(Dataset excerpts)
════
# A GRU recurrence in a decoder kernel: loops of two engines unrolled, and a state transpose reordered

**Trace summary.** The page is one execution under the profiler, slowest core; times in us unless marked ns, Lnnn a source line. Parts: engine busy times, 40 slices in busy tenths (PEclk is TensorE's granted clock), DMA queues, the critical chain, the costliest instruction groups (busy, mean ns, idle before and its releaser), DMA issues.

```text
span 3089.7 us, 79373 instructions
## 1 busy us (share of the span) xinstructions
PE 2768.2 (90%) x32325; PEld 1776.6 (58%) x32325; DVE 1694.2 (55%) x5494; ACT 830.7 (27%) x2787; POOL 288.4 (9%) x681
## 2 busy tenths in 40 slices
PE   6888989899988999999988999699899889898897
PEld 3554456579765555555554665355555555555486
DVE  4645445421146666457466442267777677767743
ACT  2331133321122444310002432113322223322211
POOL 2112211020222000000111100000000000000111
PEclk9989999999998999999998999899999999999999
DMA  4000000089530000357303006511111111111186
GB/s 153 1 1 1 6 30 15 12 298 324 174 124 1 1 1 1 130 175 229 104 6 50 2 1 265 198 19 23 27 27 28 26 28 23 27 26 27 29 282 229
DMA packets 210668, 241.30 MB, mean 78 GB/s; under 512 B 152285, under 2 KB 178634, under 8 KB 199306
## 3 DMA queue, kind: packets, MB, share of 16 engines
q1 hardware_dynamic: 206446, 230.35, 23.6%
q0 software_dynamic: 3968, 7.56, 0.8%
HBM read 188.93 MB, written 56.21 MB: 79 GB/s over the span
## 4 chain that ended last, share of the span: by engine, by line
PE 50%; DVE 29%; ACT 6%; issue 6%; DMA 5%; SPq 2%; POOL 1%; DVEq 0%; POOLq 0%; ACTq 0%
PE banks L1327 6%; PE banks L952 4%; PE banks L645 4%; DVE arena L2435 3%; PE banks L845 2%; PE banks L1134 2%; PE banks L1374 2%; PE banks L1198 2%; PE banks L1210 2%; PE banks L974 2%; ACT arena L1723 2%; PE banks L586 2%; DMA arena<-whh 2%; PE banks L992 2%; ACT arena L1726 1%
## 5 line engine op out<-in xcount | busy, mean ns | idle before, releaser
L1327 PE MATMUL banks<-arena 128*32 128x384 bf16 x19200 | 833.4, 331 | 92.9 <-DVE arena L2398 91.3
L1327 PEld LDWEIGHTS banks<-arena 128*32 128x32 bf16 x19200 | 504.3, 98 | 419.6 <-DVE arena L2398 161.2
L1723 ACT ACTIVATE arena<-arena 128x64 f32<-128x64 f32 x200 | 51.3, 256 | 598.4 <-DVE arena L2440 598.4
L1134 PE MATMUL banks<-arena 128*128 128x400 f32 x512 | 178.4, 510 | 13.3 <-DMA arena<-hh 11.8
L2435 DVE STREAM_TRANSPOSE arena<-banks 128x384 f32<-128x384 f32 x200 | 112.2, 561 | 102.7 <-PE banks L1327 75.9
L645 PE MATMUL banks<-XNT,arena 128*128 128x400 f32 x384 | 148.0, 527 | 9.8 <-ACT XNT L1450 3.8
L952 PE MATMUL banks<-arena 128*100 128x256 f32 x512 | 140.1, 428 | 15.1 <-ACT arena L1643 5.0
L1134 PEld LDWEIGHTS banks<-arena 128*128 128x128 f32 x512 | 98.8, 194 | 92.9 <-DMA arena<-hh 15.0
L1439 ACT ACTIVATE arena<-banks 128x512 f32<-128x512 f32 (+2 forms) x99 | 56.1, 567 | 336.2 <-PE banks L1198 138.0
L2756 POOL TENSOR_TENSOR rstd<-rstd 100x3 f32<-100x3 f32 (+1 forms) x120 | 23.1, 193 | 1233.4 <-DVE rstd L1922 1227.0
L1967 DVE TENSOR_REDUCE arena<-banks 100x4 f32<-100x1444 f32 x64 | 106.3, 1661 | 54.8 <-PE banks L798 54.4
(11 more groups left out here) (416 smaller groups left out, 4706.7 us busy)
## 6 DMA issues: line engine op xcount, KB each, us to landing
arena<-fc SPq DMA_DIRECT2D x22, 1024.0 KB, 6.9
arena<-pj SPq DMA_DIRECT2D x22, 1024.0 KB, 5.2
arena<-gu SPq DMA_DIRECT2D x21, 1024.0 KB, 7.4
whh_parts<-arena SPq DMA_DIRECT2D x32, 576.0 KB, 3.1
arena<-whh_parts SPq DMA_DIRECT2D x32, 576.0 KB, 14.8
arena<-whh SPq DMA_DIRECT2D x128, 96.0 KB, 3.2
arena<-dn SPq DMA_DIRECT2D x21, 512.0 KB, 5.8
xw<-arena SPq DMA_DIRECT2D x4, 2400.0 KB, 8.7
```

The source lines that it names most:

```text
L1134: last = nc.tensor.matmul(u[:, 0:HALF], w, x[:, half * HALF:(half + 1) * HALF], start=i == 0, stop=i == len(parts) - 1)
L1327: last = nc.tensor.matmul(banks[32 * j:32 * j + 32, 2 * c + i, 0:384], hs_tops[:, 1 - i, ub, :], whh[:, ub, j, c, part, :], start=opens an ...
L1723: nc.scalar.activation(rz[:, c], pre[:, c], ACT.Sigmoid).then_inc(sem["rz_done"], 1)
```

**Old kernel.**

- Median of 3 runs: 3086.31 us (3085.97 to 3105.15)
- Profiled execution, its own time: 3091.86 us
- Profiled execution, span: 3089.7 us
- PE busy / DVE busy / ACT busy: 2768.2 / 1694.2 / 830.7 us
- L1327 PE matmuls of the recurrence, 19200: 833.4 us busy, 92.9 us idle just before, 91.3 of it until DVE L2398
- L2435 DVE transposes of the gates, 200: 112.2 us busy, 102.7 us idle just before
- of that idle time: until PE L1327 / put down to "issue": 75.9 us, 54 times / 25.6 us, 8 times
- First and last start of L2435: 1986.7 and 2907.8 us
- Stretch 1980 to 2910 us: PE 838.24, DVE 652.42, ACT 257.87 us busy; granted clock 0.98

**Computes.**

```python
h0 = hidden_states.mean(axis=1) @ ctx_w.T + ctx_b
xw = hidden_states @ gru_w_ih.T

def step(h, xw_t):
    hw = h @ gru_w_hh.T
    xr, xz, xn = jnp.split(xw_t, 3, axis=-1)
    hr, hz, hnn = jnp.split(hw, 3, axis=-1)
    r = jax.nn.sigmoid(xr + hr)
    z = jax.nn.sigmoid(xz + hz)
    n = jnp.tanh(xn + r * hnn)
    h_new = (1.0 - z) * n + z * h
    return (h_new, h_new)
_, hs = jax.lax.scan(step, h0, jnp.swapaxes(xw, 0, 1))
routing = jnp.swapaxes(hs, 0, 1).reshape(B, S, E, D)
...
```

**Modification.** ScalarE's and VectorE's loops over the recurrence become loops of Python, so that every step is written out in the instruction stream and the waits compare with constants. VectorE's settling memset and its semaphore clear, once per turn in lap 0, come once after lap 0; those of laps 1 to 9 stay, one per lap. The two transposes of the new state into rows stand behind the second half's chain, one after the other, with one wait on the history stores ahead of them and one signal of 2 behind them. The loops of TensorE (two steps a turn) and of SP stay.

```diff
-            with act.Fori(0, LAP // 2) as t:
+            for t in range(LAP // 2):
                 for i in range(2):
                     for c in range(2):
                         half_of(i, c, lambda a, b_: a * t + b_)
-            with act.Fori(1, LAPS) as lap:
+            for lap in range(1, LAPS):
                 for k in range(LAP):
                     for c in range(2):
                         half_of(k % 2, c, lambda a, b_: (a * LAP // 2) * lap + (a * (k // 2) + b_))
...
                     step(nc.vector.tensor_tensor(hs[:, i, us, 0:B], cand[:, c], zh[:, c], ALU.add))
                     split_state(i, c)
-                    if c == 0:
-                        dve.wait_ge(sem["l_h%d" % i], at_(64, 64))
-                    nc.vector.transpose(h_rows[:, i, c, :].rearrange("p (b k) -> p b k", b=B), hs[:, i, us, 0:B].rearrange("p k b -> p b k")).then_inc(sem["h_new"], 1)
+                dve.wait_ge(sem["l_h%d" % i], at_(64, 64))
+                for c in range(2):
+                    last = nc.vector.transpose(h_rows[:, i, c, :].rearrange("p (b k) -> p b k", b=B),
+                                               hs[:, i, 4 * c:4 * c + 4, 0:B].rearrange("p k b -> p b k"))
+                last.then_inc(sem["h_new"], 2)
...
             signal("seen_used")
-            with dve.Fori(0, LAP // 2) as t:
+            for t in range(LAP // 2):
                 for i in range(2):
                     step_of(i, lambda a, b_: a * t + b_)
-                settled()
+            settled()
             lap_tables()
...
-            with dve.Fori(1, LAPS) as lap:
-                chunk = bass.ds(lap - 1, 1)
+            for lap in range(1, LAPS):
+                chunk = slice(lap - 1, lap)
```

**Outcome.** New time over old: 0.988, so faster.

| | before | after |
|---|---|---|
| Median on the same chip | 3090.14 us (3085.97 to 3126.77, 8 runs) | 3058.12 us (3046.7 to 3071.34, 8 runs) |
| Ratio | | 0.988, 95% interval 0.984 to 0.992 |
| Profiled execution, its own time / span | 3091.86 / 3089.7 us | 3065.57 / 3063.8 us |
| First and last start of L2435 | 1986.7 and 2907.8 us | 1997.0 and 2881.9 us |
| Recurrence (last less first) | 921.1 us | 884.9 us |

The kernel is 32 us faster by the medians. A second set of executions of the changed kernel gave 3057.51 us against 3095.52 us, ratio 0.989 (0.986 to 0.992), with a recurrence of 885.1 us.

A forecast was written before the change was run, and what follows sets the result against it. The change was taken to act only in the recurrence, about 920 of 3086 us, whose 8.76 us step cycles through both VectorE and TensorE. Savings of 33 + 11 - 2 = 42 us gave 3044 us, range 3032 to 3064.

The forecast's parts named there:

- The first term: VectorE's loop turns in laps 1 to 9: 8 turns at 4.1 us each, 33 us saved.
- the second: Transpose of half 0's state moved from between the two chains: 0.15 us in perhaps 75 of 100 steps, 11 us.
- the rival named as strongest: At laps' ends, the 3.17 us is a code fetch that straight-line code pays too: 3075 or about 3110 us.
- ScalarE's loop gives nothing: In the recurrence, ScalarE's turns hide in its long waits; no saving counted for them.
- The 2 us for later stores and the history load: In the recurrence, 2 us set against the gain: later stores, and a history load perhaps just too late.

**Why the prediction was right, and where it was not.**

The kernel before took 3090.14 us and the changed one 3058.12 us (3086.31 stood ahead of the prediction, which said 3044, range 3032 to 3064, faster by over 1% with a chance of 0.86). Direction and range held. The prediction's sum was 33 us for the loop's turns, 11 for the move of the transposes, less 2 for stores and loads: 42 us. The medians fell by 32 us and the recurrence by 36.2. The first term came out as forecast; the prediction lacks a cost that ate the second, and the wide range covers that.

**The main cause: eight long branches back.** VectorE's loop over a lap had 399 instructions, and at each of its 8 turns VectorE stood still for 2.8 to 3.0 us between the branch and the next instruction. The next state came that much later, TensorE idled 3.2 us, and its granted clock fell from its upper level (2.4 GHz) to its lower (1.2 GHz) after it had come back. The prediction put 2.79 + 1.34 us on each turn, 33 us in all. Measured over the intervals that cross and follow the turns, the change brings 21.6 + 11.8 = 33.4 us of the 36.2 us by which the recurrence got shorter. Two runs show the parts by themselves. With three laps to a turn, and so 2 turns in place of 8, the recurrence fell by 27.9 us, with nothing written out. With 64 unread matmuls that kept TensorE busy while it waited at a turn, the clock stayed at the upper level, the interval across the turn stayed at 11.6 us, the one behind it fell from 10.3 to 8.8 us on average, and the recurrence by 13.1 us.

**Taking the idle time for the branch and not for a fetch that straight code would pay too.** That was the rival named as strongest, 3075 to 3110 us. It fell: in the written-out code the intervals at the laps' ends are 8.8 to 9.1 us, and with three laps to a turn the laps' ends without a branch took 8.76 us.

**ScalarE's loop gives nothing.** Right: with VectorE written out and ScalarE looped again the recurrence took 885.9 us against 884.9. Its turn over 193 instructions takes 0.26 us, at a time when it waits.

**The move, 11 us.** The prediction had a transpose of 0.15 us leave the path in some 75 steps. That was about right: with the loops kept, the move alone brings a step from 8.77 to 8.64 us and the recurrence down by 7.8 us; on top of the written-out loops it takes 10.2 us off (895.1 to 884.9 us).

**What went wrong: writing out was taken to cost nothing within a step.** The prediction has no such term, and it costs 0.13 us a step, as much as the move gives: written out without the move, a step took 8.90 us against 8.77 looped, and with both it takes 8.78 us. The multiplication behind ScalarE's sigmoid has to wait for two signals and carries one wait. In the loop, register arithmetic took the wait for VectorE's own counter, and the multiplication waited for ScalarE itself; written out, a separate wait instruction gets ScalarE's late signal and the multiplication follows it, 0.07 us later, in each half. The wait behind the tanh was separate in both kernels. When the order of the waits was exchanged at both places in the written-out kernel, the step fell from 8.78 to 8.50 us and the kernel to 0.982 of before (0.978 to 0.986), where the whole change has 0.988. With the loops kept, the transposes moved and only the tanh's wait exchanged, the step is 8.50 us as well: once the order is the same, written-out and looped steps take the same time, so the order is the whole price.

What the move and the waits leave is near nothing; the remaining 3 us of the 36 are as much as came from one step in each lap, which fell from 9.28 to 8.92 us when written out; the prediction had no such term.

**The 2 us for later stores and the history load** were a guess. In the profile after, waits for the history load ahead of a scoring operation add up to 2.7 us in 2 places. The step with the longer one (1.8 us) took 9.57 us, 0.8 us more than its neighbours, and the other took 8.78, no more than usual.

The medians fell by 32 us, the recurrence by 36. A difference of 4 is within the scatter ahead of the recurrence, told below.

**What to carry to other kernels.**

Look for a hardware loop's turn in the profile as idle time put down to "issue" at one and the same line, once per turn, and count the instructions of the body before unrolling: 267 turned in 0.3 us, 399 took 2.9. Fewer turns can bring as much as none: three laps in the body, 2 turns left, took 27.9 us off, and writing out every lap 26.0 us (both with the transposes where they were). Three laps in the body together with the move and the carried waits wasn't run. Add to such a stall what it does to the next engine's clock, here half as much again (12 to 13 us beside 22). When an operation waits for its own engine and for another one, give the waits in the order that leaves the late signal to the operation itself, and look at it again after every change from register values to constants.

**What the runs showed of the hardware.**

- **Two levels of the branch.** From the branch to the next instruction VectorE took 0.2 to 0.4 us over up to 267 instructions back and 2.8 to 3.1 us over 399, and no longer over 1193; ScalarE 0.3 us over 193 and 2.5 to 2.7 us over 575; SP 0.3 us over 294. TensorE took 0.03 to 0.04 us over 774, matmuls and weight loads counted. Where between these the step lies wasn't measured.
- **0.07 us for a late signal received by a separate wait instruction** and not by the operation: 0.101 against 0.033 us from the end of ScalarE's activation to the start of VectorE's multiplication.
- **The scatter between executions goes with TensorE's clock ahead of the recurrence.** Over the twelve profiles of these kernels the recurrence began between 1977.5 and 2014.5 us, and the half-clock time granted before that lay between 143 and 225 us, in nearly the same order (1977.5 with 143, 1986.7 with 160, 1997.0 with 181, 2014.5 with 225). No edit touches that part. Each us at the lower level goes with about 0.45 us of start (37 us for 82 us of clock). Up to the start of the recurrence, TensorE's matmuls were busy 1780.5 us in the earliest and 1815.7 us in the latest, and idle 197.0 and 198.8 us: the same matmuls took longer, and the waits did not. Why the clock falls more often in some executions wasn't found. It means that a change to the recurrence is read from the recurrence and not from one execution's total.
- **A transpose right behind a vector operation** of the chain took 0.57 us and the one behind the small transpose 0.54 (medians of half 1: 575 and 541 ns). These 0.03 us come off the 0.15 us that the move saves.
════
All that belongs in your answer is the stretch of entries above from the line with "The kernel is" through the line with "it was not.**", printed exactly.

--- Answer box ---
The kernel is 32 us faster by the medians. A second set of executions of the changed kernel gave 3057.51 us against 3095.52 us, ratio 0.989 (0.986 to 0.992), with a recurrence of 885.1 us.

A forecast was written before the change was run, and what follows sets the result against it. The change was taken to act only in the recurrence, about 920 of 3086 us, whose 8.76 us step cycles through both VectorE and TensorE. Savings of 33 + 11 - 2 = 42 us gave 3044 us, range 3032 to 3064.

The forecast's parts named there:

- The first term: VectorE's loop turns in laps 1 to 9: 8 turns at 4.1 us each, 33 us saved.
- the second: Transpose of half 0's state moved from between the two chains: 0.15 us in perhaps 75 of 100 steps, 11 us.
- the rival named as strongest: At laps' ends, the 3.17 us is a code fetch that straight-line code pays too: 3075 or about 3110 us.
- ScalarE's loop gives nothing: In the recurrence, ScalarE's turns hide in its long waits; no saving counted for them.
- The 2 us for later stores and the history load: In the recurrence, 2 us set against the gain: later stores, and a history load perhaps just too late.

**Why the prediction was right, and where it was not.**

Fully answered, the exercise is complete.